Dutch cheeses Edam Holland and Gouda Holland granted protected status

Cheeses labelled "Gouda Holland" or "Edam Holland" are now guaranteed to originate from the Netherlands. The European Commission has designated Gouda Holland cheese and Edam Holland cheese as Protected Geographical Indications (PGIs). That means these cheeses are certified to have been produced in the Netherlands using traditional methods with milk from Dutch cows and to have undergone a natural aging process. The European PGI logo ensures the high quality associated with the origin of the cheeses.

Minister Verburg of the Dutch Ministry of Agriculture, Nature and Food Quality is understandably proud of the new European protected status: "The Ministry, the Dutch Dairy Commodity Board, and the Dutch Dairy Association (NZO) have been working towards this for years. It is wonderful that these newly protected names "Gouda Holland" and "Edam Holland" will now provide consumers with a clear indication of cheese quality and origin. This clarity is especially important for consumers outside the Netherlands, and the status brings with it new opportunities for export.
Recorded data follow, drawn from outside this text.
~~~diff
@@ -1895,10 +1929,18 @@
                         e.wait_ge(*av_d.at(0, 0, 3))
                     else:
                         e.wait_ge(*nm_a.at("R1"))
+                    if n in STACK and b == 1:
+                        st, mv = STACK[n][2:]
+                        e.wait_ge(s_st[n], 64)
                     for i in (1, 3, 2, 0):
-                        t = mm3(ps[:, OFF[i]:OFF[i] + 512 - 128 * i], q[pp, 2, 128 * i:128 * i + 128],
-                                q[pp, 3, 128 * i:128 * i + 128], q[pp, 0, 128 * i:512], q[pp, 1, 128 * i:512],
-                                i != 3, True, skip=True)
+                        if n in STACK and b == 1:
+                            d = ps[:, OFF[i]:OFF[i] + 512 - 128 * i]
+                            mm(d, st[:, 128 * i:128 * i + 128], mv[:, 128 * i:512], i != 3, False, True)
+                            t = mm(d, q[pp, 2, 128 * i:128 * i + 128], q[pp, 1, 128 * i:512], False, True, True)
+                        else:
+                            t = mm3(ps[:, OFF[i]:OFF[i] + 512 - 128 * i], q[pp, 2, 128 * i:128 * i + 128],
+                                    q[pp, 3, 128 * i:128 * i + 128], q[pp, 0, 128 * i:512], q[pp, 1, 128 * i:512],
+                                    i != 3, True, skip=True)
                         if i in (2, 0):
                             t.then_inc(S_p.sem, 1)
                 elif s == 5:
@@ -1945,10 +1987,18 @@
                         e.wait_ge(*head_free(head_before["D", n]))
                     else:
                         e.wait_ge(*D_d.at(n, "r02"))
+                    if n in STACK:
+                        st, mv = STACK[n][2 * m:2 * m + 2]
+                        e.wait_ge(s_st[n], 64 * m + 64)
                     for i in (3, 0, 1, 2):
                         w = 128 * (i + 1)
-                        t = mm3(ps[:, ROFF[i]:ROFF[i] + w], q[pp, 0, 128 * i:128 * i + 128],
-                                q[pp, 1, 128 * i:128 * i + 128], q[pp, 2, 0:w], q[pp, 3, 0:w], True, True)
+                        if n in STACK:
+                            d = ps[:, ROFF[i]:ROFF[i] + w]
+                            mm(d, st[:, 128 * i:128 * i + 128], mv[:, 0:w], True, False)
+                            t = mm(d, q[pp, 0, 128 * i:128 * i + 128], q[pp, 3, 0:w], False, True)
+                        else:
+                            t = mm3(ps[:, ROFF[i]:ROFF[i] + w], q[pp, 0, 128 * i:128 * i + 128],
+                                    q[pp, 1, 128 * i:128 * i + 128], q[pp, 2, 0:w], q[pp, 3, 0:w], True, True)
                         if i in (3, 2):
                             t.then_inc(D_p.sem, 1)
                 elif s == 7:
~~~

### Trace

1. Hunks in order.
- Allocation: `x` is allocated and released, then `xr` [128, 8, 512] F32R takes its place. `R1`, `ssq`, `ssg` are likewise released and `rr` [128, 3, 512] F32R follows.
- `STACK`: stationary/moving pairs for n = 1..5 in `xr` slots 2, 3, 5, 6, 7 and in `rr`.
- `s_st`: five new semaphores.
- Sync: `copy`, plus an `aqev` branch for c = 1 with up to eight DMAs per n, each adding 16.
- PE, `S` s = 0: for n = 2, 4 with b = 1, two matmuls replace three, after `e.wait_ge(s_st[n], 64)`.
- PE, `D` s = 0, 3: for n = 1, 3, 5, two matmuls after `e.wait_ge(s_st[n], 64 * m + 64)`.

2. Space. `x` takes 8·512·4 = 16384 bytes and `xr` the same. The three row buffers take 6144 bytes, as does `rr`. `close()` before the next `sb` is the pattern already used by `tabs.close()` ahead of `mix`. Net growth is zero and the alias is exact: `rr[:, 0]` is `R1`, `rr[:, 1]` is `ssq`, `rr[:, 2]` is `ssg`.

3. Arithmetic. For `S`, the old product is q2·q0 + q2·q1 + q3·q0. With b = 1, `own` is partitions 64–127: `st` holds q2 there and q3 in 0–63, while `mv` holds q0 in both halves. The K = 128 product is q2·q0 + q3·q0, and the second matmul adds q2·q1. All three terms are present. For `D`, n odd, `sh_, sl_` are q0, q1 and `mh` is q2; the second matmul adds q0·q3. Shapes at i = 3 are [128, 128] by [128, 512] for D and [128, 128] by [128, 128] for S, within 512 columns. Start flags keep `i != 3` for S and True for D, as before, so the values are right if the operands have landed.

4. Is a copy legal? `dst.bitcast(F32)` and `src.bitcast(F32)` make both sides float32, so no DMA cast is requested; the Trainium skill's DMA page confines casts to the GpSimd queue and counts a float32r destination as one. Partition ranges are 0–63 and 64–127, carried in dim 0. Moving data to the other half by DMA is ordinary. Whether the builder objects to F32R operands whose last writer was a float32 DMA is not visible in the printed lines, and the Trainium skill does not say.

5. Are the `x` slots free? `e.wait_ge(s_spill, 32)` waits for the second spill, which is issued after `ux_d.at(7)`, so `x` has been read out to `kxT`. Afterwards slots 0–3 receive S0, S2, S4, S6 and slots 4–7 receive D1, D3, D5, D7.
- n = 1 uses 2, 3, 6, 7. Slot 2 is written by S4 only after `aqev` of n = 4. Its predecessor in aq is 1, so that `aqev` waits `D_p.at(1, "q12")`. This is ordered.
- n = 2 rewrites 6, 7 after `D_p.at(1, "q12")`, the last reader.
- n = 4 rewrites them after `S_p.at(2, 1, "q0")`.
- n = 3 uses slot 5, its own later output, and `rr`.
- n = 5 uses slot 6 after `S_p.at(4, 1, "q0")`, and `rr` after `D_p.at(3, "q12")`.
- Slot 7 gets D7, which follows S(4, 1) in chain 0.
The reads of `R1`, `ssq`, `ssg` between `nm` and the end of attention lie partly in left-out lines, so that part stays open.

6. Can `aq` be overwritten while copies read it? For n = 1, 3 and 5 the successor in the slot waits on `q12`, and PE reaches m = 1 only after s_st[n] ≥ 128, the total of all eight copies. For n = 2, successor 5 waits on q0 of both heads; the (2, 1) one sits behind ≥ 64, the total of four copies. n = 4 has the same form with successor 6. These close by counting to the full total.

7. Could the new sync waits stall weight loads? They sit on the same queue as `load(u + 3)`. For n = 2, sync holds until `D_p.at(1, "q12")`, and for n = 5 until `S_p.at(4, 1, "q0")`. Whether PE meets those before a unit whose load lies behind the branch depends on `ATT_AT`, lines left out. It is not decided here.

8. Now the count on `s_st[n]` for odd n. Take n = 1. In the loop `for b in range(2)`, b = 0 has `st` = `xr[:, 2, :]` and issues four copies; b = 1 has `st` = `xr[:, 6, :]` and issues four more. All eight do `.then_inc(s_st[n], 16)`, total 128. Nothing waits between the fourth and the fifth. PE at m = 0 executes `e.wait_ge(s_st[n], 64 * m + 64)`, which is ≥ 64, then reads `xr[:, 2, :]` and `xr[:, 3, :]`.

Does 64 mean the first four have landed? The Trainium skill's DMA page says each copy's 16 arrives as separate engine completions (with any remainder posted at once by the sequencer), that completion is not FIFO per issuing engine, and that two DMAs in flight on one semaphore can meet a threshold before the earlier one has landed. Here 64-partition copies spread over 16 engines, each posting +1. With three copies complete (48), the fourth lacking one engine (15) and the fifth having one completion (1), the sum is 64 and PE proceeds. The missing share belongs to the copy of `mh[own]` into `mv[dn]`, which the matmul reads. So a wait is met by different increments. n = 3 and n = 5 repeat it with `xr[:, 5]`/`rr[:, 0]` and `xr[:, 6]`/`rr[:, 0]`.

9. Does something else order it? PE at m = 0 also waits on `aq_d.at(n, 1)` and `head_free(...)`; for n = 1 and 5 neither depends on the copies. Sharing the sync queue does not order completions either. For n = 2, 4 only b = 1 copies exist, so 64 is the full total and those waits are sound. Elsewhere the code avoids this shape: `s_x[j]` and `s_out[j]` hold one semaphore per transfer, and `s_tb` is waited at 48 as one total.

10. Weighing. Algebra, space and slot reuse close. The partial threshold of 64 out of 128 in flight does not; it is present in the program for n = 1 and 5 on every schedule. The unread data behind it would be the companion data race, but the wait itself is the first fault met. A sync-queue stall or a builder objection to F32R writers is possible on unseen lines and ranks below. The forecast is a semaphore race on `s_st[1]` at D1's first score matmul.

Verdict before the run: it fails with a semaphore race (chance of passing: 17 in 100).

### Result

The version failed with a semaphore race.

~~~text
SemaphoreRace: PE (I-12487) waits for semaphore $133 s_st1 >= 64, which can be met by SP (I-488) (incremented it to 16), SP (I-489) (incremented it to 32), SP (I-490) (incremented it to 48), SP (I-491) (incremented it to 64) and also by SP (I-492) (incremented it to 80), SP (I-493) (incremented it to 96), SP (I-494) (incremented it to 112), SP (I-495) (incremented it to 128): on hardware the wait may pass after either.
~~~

The Netherlands exports millions of kilograms of Gouda and Edam cheese each year. The Protected Geographical Indications "Gouda Holland" and "Edam Holland" may only be used if a cheese adheres to the strict requirements set by cheesemakers and the Dutch Dairy Association, standards which have been approved at the European level.

So-called "Gouda" and "Edam" cheeses are also produced in other countries, but they may not be labelled "Gouda Holland" or "Edam Holland". The names Gouda Holland and Edam Holland were established in the 1950s for cheeses with a particular composition and production method.

In 2009, the Netherlands produced 712 million kilograms of cheese, of which 350 million kilograms would fall under the new protected names. Two-thirds of the production is exported to other countries.